A research team in Sweden has identified an enzyme whose production is turned off in nerve cells of the brain’s frontal lobe when addictive dependence develops. The deficiency in this enzyme leads to continued use of addictive substances such as alcohol despite adverse consequences. The new discovery could mean completely new possibilities for treating alcoholism and other addictions.
The enzyme, PRDM2, has previously been studied in cancer research, but researchers did not know about its function in the brain. It has long been suspected that people with alcohol dependence and other addiction illnesses have impaired function in the frontal lobes of the brain, but the underlying biological mechanisms were not known.
If the brain’s frontal function is impaired, it is difficult for us to control our impulses.
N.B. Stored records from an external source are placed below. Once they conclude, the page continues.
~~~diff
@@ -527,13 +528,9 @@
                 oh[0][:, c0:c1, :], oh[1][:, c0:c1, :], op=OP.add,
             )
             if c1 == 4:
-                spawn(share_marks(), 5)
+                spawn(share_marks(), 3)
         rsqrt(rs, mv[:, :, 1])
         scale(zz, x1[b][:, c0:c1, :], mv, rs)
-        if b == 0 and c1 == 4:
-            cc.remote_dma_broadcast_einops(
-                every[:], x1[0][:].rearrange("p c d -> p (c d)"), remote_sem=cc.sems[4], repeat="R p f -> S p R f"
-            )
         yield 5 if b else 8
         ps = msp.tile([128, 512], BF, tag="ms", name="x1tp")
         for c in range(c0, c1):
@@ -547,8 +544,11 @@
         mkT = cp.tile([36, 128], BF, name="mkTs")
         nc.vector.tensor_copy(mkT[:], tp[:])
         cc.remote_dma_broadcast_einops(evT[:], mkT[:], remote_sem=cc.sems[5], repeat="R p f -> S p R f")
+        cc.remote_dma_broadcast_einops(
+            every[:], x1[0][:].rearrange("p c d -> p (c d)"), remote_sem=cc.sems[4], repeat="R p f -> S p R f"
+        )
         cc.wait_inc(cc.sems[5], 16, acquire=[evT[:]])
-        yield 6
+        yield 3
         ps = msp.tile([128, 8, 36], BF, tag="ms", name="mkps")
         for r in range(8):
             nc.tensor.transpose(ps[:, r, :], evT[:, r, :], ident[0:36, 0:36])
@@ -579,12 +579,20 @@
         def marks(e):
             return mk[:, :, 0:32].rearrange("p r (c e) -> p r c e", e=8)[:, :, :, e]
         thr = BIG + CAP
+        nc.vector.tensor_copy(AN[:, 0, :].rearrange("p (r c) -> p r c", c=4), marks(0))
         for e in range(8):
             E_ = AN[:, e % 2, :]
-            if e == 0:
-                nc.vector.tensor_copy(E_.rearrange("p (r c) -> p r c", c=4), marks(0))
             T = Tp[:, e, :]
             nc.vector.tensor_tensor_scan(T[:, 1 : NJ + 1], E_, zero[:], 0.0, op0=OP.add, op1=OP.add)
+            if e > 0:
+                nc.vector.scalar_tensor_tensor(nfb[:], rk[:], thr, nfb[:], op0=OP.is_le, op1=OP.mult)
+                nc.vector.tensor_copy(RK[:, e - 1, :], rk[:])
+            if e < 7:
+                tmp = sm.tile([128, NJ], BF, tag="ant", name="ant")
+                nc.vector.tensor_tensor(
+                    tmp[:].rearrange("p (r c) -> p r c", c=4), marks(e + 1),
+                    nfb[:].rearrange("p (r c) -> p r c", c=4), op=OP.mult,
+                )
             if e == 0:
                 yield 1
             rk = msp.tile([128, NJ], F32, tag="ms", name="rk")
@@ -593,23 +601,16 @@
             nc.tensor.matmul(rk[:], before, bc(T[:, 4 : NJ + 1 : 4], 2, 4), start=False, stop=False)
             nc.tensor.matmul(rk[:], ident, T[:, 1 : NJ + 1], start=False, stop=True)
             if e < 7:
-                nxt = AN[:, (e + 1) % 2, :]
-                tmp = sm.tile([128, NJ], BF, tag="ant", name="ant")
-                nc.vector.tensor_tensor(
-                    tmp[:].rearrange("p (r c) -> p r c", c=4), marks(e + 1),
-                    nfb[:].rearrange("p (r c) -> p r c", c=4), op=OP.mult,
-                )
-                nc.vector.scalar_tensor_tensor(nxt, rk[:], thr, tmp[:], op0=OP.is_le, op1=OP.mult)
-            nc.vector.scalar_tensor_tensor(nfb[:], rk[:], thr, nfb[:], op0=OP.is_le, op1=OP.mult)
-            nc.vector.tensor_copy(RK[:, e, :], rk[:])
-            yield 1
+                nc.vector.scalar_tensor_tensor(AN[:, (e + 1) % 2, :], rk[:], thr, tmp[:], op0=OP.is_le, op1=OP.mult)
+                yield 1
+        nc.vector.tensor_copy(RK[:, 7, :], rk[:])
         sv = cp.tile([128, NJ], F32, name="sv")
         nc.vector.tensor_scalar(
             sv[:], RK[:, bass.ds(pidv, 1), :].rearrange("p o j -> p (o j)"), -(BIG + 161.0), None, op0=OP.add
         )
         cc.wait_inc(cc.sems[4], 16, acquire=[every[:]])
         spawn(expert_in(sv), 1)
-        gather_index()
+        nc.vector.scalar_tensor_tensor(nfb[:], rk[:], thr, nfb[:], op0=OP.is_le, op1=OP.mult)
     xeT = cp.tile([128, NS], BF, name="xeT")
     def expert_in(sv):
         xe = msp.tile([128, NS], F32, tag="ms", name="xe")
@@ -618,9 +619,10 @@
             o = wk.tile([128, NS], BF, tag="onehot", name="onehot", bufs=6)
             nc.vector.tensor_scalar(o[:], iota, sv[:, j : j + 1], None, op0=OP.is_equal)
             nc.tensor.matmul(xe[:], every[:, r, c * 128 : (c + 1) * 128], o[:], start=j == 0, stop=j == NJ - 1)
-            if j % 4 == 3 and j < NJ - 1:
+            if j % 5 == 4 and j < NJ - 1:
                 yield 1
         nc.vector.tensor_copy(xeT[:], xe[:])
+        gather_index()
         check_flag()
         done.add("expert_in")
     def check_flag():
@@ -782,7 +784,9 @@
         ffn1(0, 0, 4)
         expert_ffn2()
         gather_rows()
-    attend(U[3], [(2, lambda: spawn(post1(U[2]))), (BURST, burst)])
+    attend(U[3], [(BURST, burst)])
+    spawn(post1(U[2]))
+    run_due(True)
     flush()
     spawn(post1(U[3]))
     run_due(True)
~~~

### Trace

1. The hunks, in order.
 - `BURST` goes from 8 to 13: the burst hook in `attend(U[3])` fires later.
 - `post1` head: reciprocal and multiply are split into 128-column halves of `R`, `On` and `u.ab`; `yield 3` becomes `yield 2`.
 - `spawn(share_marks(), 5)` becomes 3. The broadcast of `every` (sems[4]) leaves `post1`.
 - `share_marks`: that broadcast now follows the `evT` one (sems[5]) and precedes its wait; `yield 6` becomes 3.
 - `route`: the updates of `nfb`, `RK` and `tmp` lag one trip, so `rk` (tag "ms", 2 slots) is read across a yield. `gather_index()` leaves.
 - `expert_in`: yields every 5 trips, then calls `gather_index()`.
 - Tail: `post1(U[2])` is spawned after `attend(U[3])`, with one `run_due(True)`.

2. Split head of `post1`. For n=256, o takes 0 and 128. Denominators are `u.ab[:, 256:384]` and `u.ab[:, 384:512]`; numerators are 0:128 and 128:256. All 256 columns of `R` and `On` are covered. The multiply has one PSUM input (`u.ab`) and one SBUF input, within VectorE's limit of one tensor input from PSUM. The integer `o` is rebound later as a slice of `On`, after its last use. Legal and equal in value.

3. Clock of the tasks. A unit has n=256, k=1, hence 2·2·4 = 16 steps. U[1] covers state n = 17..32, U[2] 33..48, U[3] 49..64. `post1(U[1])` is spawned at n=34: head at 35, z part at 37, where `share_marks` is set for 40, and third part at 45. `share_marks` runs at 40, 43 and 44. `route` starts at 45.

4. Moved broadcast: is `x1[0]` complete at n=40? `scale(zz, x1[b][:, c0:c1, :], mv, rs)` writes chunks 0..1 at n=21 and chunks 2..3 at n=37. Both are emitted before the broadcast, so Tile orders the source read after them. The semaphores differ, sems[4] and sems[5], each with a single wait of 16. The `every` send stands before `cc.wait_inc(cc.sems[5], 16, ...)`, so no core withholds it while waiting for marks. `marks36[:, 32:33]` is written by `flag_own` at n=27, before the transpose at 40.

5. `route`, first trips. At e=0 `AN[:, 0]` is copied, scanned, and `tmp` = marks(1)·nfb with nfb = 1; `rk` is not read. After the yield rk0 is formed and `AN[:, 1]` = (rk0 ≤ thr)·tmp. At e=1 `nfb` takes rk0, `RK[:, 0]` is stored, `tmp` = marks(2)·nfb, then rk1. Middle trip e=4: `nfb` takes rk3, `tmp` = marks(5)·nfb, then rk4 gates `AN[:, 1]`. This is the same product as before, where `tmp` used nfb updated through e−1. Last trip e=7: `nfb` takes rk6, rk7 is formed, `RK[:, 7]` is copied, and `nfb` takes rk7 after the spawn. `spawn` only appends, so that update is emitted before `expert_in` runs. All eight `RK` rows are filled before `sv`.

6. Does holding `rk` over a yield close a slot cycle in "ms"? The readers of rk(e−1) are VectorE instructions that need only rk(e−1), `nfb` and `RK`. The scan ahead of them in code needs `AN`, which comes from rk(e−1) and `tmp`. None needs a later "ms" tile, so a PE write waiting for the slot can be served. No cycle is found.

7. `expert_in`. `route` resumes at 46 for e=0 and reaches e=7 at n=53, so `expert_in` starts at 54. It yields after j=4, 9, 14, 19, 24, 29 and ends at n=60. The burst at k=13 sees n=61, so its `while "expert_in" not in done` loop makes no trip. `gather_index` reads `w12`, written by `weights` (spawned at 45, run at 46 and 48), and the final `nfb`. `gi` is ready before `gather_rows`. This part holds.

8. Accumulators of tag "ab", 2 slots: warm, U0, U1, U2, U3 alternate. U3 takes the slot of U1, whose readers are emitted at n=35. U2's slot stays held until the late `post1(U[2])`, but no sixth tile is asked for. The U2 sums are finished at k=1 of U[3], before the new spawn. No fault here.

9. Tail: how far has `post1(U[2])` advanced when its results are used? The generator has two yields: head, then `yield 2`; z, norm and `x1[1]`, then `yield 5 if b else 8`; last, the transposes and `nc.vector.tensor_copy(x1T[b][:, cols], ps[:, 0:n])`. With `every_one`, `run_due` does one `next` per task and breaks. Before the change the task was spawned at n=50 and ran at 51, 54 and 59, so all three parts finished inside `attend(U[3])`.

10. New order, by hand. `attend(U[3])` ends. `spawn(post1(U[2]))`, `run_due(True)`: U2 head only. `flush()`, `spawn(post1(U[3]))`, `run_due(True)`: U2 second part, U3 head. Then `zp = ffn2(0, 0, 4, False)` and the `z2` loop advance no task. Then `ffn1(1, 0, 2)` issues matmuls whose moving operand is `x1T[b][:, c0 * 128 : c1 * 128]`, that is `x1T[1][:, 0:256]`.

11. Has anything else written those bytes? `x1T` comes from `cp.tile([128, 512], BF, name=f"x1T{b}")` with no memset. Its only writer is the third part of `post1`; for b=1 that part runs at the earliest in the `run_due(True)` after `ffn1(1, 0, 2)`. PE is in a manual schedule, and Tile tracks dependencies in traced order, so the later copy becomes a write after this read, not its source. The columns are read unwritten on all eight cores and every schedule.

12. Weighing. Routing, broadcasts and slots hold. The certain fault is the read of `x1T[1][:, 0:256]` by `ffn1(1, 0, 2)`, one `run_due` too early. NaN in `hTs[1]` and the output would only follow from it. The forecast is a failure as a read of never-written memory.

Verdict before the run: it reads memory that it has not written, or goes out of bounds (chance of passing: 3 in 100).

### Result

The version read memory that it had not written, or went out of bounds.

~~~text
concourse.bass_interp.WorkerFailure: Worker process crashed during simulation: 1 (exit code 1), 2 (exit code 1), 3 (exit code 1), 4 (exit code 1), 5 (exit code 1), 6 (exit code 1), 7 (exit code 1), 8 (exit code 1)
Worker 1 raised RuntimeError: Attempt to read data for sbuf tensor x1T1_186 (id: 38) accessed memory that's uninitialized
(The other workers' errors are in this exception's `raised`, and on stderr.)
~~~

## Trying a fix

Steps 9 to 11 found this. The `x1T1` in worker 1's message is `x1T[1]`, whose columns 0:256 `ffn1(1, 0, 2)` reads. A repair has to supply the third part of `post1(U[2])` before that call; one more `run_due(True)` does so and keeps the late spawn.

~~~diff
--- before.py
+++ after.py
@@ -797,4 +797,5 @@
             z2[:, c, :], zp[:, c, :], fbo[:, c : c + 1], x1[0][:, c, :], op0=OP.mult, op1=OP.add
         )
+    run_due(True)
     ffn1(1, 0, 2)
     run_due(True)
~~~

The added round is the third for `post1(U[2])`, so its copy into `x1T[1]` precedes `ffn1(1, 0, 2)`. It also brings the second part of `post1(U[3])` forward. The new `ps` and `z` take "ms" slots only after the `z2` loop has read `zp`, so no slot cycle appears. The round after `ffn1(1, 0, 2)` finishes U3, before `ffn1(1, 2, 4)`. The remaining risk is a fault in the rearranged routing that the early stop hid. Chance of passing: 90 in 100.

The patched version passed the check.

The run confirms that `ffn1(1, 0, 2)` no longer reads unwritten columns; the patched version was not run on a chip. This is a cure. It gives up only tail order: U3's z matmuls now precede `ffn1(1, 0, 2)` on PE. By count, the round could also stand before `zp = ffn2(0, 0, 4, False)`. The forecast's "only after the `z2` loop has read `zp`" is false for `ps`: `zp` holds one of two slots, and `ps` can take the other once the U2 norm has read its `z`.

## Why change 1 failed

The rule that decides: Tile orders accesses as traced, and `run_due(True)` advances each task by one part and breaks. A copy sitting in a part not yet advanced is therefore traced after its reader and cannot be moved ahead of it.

A person with intact impulse control can walk past a bar on a warm day and think, 'A beer would be nice, but I cannot have one now because I have to get back to work'. An alcoholic does not have sufficient impulse control to refrain, and instead thinks 'It's hot, I'm thirsty and I need that drink'.
PRDM2 controls the expression of several genes that are necessary for effective signaling between nerve cells. When too little enzyme is produced, no effective signals are sent from the cells that are supposed to stop the impulse caused by an addiction.
Researchers found that by developing alcohol dependence in rats there was a down-regulation of PRDM2 production, which in turn led to disruption of impulse control. The rats continued to consume alcohol, even when it is unpleasant. Moreover, when the rats were subjected to stress, they were found to quickly relapse into drinking alcohol. Researchers then knocked out the production of PRDM2 in the frontal lobes of rats that were not dependent, and they again observed that impulse control was disrupted.
Now that we are beginning to understand what is happening, we hope we will also be able to intervene and contribute to developing effective treatments for addictions.